HW 5: BSTs and Sorting
Due: Tue, Nov 19 2024 at 9:00 PM EST
Released: Wed, Nov 13 2024
The goal of this assignment is to practice working with the Binary Search Tree data structure and with sorting algorithms. In particular, this assignment will reinforce the intertwined nature of algorithms with data structures by having you implement a sorting algorithm with a tree traversal.
You will also get some practice with random testing, and set up for a discussion after November break.
Setup
The Assignment
Over the course of his career, Tim has given tens of thousands of talks. He tasks you with the responsibility of looking for a way to sort and search for any one of his talks. Immediately, you think of the insertion sorting algorithm and Binary Search Trees (BSTs) that you just learned about in CS0112!

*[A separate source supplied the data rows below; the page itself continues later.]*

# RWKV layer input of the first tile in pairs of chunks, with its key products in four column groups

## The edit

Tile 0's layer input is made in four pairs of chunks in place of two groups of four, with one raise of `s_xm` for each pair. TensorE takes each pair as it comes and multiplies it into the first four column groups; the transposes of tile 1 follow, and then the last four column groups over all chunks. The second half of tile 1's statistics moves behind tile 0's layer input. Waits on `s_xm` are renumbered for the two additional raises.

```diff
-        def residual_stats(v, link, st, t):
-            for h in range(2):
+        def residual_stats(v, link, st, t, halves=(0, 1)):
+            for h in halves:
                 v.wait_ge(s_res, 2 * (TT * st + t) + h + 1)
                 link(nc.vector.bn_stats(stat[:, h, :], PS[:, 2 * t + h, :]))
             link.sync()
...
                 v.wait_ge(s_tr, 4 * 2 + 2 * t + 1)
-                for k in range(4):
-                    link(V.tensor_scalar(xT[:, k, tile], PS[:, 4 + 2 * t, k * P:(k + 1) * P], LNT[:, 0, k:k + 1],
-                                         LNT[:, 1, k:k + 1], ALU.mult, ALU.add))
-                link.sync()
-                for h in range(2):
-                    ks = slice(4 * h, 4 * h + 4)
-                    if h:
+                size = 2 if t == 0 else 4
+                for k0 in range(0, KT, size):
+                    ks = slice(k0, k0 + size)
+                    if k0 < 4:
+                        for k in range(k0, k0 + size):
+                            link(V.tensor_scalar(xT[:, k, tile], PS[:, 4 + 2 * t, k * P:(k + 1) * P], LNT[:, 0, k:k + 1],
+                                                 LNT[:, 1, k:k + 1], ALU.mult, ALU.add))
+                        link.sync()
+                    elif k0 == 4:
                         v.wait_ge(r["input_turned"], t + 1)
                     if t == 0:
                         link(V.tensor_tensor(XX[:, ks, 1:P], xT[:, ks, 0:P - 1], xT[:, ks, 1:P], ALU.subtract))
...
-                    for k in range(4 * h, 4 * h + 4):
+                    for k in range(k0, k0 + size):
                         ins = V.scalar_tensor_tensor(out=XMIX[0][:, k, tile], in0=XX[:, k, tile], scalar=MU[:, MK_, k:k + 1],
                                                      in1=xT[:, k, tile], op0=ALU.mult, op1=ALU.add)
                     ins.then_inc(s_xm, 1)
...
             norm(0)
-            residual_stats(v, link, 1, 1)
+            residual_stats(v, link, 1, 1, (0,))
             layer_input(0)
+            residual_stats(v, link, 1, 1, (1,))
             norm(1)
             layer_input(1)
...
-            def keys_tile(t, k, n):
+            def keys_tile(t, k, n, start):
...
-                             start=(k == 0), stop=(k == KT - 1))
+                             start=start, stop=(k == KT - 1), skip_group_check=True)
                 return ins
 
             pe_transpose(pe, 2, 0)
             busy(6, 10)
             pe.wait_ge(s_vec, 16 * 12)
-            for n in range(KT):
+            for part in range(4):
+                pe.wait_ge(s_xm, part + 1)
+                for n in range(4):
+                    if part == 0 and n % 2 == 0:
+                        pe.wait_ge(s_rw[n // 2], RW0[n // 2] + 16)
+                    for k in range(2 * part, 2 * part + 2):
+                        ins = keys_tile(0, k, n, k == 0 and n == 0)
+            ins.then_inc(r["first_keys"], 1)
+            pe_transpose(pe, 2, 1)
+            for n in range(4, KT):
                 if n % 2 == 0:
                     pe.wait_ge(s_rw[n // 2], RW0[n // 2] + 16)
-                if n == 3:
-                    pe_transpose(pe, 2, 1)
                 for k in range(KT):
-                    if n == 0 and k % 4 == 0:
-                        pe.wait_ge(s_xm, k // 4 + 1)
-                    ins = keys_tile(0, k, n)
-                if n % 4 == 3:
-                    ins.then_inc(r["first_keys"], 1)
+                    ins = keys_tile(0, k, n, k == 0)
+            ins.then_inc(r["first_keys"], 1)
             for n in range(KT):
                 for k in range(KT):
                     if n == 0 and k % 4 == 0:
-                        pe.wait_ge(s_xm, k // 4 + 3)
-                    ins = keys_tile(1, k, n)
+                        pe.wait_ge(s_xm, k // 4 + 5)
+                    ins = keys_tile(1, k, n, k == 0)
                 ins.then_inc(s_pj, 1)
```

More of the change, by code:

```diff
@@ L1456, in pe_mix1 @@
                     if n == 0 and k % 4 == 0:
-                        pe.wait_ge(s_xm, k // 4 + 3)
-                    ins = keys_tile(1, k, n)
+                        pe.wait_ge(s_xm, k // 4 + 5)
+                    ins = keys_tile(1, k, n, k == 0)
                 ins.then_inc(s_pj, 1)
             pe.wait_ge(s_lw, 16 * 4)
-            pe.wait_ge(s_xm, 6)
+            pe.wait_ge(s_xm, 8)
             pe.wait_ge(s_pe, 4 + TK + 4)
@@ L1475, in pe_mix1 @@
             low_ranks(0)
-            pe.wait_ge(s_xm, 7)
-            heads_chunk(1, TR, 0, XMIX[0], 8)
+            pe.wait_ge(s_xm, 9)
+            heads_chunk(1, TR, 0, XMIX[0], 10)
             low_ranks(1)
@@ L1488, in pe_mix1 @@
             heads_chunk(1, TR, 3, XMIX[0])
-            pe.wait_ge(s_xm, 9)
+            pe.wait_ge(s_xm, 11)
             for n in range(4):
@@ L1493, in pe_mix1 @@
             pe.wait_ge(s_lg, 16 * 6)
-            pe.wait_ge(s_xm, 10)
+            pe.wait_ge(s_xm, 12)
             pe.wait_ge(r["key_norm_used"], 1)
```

Part 1: Binary Search Trees
We’ve provided you with a more cleaned up version of the BST implementation we discussed in class. Note that this implementation is more robust in two ways:
- It handles duplicate keys (e.g., the integer
3
might be stored multiple times in the BST); and - It returns the value found (if any) rather than just a boolean (to better support the extension we talked about in class, where the BST stores records, rather than just raw values).
Part 2: Tree Sort
Task 1: In tree_sort.py
, fill in the tree_sort
function which takes in a list and returns a sorted list.
Your function must use the tree sort algorithm in two stages:
convert_to_tree
: Create an empty BST and then iterate through the input list, inserting each element one-by-one into the new BST.traversal
: Perform an in-order traversal of the BST (following the algorithm below), inserting every element of the BST one-by-one into a new list.- Return the new list.
Note: Do not use any pre-defined sorting functions. Do not worry about balancing the tree; it may very well be that our implementation will produce an unbalanced tree; that isn’t the focus of this assignment.
Hint: Algorithm for in-order traversal
To convert your binary search tree into a sorted list, you should perform an in-order traversal of it. This means that when you traverse a node, you first recursively traverse its left child, then visit the node itself, then recursively traverse its right child. Here is pseudocode to follow, based on what we covered in class:- Create a new empty list.
- If there is a left child, recursively call
traversal
on the left child, and append its result to the list. - If the current node is non-empty, append its value to the list.
- If there is a right child, recursively call
traversal
on it, and append its result to the list. - Return the list.
Part 3: Unit testing
Task 2: Write tests for your tree_sort
function in test_tree_sort.py
.
What are some edge cases you can think of? Here are some examples to get you started:
- An empty list
- A list with one element
- A list with multiple elements
- A list with duplicate elements
- A list with negative elements
Part 4: Random Testing
Task 3: Inspired by the code from Monday’s lecture, create a random testing function for your treesort implementation. Use the code of any sorting algorithm as a baseline for correctness (in class, we used merge sort, but e.g. insertion sort would also be OK). Invoke this random tester from a separate function called test_tree_sort_randomly
in test_tree_sort.py
.
Part 5: README
In your README.txt
, please include answers to the following questions.
Suppose that you were sorting records (i.e., instances of a dataclass with multiple fields, only one of which is the key to be sorted over), rather than just integer keys. What issues might arise in your random testing approach?
For the third question, think carefully about what new complexities records, rather than just values, add. Suppose you were sorting (say) a list of records about people by their ages in ascending order. Does this affect your random testing in any way?
Note: Be prepared to follow up with a discussion after break.
Submission
Hand in the following files to Gradescope when submitting the assignment:
bst.py
tree_sort.py
test_tree_sort.py
README.txt
Please don’t put your name in your code files, as we grade anonymously. If you have any questions about the assignment, please post on Ed.
You can only use a maximum of 3 late days per assignment. If the assignment is late (and you do NOT have anymore late days) no credit will be given.